Valmet Chairman, Mr. Mikael Mäkinen, said: “The combination of Valmet and Neles will create a broad and competitive product offering for our customers and build on the excellent reputation of both of our businesses. The transaction creates a global industrial leader with a bright future beyond what we could achieve separately. Together our businesses are better positioned to drive innovation and leadership in sustainability.”
Neles Chairman, Mr. Jaakko Eskola, said: “The common heritage of Valmet and Neles will allow for a smooth integration of our two companies to the benefit of shareholders, customers and employees. Neles will benefit from enhanced scale to accelerate its growth and building on the excellent work done by Neles management since the formation of Neles as an independent company in 2020.”
Valmet President and CEO, Mr.
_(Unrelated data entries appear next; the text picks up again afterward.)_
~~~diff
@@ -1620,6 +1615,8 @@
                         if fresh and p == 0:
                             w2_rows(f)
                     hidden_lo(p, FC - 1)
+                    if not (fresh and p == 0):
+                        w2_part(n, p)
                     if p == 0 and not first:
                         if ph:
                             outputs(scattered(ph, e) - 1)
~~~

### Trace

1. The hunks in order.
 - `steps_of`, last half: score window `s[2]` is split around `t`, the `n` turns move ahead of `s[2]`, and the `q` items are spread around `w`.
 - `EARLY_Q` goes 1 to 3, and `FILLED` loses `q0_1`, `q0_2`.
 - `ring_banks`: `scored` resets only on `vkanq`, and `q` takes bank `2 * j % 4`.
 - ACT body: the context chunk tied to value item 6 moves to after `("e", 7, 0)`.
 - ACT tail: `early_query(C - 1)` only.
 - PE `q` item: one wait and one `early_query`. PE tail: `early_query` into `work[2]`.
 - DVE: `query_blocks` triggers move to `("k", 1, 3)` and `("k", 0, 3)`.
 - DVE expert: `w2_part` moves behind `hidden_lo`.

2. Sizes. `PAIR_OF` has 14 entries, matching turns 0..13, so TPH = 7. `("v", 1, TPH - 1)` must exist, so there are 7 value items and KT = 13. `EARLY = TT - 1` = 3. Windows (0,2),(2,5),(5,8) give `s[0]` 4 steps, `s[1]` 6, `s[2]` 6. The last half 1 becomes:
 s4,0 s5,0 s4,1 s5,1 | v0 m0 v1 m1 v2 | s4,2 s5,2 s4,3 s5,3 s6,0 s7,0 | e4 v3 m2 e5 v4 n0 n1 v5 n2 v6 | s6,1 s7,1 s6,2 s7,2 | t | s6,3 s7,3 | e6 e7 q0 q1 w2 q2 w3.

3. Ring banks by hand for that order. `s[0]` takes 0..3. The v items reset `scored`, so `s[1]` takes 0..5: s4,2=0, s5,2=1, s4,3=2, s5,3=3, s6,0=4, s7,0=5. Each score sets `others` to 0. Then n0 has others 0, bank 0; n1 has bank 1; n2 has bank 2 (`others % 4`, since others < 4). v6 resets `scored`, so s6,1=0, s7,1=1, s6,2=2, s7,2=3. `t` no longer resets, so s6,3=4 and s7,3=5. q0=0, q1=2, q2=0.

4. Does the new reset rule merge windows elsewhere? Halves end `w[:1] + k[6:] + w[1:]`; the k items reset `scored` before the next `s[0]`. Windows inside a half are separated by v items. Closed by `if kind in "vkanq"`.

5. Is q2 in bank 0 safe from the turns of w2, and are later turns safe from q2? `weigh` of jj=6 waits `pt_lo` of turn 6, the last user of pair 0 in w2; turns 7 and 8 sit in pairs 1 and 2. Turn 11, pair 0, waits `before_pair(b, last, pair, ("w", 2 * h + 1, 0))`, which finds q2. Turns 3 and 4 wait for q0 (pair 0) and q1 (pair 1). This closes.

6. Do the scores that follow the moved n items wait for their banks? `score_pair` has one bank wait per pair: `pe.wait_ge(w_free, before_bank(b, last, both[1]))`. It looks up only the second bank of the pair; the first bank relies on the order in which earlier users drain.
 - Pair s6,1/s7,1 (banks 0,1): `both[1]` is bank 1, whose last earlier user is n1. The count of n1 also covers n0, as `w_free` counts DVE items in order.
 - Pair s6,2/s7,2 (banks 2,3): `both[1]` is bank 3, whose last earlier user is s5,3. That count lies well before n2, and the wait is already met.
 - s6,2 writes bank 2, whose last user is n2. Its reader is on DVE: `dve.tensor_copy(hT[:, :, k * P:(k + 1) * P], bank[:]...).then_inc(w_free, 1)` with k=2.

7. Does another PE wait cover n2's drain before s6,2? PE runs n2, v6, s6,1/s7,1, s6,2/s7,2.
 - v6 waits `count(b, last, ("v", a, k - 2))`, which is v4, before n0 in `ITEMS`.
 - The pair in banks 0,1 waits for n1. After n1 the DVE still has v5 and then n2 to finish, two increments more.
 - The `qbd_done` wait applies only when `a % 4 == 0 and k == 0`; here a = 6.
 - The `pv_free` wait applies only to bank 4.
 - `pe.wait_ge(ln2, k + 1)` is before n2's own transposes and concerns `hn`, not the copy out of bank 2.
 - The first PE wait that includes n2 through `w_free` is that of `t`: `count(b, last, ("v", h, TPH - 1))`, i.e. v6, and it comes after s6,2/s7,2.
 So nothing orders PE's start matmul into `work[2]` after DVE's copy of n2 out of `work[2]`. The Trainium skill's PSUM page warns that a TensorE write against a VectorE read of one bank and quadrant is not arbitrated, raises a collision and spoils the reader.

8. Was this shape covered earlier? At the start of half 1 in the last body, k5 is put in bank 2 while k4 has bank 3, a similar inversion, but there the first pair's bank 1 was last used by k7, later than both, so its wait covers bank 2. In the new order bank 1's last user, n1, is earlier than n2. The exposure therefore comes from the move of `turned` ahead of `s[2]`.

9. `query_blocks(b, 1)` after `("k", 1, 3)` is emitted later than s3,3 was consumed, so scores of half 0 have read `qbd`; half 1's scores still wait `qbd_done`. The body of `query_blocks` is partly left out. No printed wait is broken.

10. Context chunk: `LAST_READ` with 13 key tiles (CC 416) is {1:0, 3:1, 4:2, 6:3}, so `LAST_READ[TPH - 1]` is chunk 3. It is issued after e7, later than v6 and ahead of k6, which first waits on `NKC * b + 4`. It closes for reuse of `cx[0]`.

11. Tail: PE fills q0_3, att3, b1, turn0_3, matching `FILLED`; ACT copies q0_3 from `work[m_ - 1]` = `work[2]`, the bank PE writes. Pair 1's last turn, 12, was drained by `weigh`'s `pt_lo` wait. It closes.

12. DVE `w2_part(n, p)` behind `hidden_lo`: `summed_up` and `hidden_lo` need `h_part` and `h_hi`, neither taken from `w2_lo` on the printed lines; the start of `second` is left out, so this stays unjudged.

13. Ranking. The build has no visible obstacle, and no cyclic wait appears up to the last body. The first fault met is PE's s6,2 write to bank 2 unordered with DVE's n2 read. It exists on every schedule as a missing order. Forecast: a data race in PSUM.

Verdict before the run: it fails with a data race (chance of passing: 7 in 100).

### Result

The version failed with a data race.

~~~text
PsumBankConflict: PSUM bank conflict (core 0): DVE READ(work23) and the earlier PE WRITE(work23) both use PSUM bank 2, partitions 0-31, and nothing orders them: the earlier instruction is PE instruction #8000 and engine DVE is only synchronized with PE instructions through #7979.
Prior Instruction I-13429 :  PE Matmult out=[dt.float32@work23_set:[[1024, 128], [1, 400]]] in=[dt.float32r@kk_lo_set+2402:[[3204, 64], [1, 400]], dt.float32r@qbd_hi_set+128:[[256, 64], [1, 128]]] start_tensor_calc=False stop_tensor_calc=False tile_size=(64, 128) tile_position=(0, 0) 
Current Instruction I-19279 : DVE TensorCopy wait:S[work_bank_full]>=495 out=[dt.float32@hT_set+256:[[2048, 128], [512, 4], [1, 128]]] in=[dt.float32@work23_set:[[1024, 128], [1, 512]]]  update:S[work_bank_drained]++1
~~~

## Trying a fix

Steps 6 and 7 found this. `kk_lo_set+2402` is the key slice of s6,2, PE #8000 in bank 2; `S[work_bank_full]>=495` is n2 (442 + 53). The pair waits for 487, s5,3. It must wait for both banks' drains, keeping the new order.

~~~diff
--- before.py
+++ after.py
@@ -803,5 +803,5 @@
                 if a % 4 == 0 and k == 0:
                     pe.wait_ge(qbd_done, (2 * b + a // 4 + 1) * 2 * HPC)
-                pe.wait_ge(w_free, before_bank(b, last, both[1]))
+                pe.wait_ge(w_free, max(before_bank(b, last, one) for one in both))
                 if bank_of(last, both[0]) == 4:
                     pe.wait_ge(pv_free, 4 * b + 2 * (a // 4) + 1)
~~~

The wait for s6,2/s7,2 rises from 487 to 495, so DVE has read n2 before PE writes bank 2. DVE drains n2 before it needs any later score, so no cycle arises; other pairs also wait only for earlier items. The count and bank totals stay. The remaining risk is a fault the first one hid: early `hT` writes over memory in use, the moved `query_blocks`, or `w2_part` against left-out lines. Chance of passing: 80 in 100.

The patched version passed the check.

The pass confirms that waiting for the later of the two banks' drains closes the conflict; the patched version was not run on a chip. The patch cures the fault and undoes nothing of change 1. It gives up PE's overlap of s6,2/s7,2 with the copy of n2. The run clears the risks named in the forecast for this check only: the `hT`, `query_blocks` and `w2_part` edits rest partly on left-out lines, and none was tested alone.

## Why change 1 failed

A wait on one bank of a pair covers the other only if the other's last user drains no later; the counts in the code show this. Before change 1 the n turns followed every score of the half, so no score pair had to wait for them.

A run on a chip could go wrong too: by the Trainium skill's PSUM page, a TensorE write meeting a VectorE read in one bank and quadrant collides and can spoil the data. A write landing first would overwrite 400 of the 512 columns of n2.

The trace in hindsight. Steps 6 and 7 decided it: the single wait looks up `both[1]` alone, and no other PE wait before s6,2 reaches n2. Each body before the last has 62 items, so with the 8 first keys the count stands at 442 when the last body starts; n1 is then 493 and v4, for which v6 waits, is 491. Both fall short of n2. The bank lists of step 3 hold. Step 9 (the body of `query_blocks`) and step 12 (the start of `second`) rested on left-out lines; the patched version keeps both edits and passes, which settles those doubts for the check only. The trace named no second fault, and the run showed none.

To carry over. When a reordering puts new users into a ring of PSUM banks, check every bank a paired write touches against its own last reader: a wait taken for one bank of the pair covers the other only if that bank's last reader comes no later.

Pasi Laine, said: “We are delighted with the announcement of the merger which will create an even stronger Valmet with a strong offering to global process industries and a global team of 17,000 professionals around the world. The Combined Company will have solid business fundamentals, a strong financial profile, attractive growth potential and estimated synergies contributing to the enhanced shareholder value.”
Neles President and CEO, Mr. Olli Isotalo, said: “Through our capabilities and know-how, we have positioned Neles for best in class growth and profitability and now look forward to accelerating this agenda as part of the Combined Company. We are delighted about the opportunities to continue to execute our growth in flow control across process industries from an even stronger base. The combination also creates attractive opportunities to digitalize our joint services to support customers’ efforts to achieve greater sustainability in their operations.”